その後、「喧嘩の修復方法を教えてくれたら、俺はその通りにするからさ」と言って、チャンドラーは仲直りしようとするのですが、「あなたの恋愛関係の指導役(relationship tutor)をするのはもうこりごりよ。どうすべきかは自分で考えて」とモニカは言います。
それからしばらく経った後、モニカの部屋に勢いよく入ってきたチャンドラーは、フレンズたちも見ている中、モニカを見つけて「話がある」と言います。

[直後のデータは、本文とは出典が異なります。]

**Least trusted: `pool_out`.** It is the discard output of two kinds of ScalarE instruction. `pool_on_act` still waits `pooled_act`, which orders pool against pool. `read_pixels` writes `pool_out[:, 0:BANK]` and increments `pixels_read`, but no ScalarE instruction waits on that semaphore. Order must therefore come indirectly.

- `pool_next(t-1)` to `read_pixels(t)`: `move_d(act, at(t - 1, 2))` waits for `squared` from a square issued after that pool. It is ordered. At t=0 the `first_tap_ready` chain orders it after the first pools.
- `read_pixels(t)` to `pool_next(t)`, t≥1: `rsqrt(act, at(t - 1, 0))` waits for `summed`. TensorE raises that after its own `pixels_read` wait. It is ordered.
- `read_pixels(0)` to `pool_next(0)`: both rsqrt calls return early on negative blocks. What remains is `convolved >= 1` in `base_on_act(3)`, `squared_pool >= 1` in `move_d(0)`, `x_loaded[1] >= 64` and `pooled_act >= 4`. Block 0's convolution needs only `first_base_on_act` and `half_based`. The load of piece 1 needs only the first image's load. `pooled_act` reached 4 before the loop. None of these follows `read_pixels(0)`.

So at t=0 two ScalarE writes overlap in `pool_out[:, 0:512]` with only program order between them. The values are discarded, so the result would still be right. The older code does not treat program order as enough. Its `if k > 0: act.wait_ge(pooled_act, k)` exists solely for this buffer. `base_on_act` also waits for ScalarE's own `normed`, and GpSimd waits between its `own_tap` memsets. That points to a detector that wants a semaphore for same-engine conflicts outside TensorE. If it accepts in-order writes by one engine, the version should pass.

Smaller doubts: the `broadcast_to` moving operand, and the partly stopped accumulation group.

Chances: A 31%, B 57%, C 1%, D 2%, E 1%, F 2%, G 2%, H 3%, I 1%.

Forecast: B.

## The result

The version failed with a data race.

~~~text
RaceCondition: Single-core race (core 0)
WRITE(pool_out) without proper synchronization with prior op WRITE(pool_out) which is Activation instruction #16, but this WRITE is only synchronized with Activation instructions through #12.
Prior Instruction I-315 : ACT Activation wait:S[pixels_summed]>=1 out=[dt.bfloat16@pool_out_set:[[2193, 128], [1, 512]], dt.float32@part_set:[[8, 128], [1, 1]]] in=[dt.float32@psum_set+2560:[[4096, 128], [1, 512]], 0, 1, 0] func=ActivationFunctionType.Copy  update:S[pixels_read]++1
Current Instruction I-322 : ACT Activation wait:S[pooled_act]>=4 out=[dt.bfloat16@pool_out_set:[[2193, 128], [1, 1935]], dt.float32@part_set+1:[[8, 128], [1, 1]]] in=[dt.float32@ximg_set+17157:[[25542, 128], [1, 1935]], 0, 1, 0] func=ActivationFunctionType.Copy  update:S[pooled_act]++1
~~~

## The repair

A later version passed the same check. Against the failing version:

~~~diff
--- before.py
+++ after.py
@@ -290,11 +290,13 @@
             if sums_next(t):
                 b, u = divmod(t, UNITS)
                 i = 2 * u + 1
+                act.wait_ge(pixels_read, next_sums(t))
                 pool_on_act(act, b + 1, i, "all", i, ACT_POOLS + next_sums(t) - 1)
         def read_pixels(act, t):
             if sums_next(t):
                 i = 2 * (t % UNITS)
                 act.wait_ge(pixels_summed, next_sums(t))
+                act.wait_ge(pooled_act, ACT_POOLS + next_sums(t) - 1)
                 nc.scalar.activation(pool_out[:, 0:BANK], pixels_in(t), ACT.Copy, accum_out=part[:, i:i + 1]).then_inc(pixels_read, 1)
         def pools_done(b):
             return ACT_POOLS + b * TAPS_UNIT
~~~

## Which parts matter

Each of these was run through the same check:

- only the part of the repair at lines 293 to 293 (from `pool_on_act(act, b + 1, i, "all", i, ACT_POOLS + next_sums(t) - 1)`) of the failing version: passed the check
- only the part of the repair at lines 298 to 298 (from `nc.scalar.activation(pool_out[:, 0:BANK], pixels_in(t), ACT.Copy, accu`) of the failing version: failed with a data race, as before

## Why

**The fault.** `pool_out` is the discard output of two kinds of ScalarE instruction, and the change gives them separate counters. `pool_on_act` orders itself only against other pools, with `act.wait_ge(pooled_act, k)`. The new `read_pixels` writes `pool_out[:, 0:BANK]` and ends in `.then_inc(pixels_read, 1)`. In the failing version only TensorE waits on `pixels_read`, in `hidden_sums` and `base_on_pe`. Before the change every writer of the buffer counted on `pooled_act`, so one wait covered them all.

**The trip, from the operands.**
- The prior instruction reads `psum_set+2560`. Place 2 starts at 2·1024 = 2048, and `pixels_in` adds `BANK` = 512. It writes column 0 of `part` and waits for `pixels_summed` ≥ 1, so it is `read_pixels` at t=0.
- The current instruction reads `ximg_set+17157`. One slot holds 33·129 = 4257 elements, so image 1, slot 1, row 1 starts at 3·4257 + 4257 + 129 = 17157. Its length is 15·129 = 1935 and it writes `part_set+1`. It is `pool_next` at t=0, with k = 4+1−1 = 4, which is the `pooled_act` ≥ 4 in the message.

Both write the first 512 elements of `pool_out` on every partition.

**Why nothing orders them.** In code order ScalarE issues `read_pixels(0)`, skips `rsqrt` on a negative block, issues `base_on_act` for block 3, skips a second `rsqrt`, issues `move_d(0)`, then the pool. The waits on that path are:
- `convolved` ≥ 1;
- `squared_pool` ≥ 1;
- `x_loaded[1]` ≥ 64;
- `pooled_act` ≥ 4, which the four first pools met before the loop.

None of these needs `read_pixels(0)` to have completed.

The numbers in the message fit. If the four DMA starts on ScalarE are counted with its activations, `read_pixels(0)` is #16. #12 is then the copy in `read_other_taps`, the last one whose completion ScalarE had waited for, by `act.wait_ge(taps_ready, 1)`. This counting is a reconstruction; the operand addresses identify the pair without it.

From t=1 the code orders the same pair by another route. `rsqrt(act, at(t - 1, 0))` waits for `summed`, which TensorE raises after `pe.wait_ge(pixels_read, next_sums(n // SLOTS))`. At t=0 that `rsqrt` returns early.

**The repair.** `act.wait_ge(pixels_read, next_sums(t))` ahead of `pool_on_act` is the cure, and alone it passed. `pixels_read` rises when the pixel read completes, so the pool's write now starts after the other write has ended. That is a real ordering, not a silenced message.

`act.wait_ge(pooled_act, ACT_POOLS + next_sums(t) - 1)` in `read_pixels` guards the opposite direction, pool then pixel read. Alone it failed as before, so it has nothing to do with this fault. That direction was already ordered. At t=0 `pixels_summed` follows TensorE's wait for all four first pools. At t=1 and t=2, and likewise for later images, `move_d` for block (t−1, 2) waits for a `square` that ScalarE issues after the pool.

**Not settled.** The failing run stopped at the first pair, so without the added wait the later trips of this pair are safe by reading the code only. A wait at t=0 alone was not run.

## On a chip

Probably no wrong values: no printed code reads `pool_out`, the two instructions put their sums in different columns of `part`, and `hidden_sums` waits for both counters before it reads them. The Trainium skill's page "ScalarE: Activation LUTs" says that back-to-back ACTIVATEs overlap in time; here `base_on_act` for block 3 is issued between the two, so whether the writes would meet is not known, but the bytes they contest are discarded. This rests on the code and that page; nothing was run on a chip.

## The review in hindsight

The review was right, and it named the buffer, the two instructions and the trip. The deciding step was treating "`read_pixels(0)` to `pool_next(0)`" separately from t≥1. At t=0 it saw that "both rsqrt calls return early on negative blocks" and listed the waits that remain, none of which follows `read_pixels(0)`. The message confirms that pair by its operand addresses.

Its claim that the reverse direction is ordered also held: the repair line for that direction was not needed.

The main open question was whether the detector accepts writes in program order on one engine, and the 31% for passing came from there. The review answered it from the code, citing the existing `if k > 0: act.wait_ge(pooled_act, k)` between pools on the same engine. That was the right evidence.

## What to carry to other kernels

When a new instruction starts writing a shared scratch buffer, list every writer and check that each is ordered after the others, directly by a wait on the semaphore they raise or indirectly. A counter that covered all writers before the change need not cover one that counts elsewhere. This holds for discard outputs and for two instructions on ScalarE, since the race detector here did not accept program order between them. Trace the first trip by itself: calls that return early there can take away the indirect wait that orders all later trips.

チャンドラー: Okay, I've been doing a lot of thinking about us, y'know a lot of uhh, "us" thinking. And uh, well I guess there's only one-one way to do this. (He slowly and awkwardly gets down on one knee.) (よし。俺はずーっと、俺たちのことをいっぱい考えてたんだ、ほら、「俺たち二人」のことをね。それで、その、これをするたった1つの方法があるって思うんだ。 [チャンドラーはゆっくり、そして、ぎこちなく片ひざをついてひざまずく])
モニカ: Wait what-wh-wh-what are you doing? (待って。何、何やってるの?)

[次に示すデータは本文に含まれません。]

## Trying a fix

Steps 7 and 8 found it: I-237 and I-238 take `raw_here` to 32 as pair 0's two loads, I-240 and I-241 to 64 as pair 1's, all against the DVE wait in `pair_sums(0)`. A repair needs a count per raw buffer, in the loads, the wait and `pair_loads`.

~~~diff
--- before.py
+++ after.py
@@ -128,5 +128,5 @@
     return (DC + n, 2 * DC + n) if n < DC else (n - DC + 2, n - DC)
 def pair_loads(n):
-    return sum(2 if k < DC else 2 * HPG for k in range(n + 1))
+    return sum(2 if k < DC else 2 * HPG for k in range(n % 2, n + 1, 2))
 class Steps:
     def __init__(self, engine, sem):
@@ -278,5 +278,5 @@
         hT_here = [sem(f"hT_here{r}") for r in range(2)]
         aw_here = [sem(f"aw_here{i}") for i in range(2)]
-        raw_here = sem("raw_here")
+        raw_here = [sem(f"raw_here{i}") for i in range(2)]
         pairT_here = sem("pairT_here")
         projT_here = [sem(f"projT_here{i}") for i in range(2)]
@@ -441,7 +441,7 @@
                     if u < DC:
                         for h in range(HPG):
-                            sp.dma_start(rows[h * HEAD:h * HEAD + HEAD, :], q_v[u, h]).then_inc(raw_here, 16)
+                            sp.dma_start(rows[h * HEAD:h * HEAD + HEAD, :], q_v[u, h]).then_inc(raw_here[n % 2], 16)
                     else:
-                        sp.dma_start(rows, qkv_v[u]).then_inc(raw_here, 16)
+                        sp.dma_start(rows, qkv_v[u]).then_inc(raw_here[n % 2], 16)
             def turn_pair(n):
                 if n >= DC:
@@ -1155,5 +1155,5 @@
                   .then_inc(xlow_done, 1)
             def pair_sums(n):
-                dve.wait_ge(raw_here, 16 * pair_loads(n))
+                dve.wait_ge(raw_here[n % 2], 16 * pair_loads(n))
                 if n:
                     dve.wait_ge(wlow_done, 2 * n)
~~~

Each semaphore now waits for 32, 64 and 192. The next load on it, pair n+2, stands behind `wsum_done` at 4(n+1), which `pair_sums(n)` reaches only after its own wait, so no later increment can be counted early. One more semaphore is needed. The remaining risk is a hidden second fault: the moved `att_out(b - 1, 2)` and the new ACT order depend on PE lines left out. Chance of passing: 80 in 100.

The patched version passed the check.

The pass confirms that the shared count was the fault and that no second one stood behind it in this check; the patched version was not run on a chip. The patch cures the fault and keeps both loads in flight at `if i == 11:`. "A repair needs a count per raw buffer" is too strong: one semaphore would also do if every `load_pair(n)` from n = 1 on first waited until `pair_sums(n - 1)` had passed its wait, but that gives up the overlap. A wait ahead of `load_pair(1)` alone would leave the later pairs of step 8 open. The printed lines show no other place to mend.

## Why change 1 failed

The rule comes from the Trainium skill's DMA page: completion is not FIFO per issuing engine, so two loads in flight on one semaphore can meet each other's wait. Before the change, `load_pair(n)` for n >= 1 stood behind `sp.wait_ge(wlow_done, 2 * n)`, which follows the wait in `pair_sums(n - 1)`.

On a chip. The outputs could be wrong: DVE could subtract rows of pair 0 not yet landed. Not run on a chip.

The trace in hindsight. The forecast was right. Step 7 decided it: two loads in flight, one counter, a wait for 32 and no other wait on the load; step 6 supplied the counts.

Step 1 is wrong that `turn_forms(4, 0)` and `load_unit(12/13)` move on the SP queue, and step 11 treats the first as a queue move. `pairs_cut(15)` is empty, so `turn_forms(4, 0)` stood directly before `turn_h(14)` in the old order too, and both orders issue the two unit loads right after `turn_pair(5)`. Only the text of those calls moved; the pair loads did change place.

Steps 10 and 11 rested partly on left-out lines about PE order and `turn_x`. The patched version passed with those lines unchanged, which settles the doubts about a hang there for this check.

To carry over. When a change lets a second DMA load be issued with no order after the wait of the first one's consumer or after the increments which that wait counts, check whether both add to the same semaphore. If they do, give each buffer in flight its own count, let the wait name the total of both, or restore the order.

チャンドラー: (getting out a ring box) Monica.... ([指輪の箱を取り出して] モニカ…)
モニカ: No-no, don't-don't-don't do it. (だめよ、だめ。そんなことしないで。)
チャンドラー: Will you marry me? (俺と結婚してくれる?)
(Phoebe hides her eyes in shame. Rachel is starring at them wide-eyed and open-mouthed. Joey and Ross are stunned to temporary silence.)
フィービーは恥ずかしくて目を覆う。レイチェルは目を見開いて、口をあんぐり開けて、二人を見つめている。ジョーイとロスは唖然として、一瞬沈黙している。)
ロス: Oh-no. No. No. (あぁ、だめだ。だめ、だめだよ。)
ジョーイ: What a bad idea! (ひどい考えだな!)
レイチェル: Ohhhh, I cannot look at it. (She doesn't move.) (あぁぁ、見ちゃいられないわ。 [レイチェルは動かない・かたまったまま])
「どうするかは自分で考えて」と言われたチャンドラーは、彼なりに考えた結果、何とプロポーズする、という行動に出ます。
女性の前にひざまずき、指輪の箱を開け相手に指輪を見せて、Will you marry me? と言うのは、プロポーズの時のお決まりのシーンですね。
ひざまずいた辺りから、もしかしてプロポーズするつもりじゃ…ということがわかったモニカは、焦って何とかそれを止めようとしています。
それを見ても、チャンドラーが一人、先走っていることがわかりますね。
傍で見ていたフレンズたちも、あまりの展開に驚きを隠せません。
チャンドラーのプロポーズを見た観客からも、オォ、というどよめき、さらにはキャーという歓声も上がっています。
こめかみ辺りを両手で押さえて口をあんぐりしていたレイチェルは、I cannot look at it. と言っているようです。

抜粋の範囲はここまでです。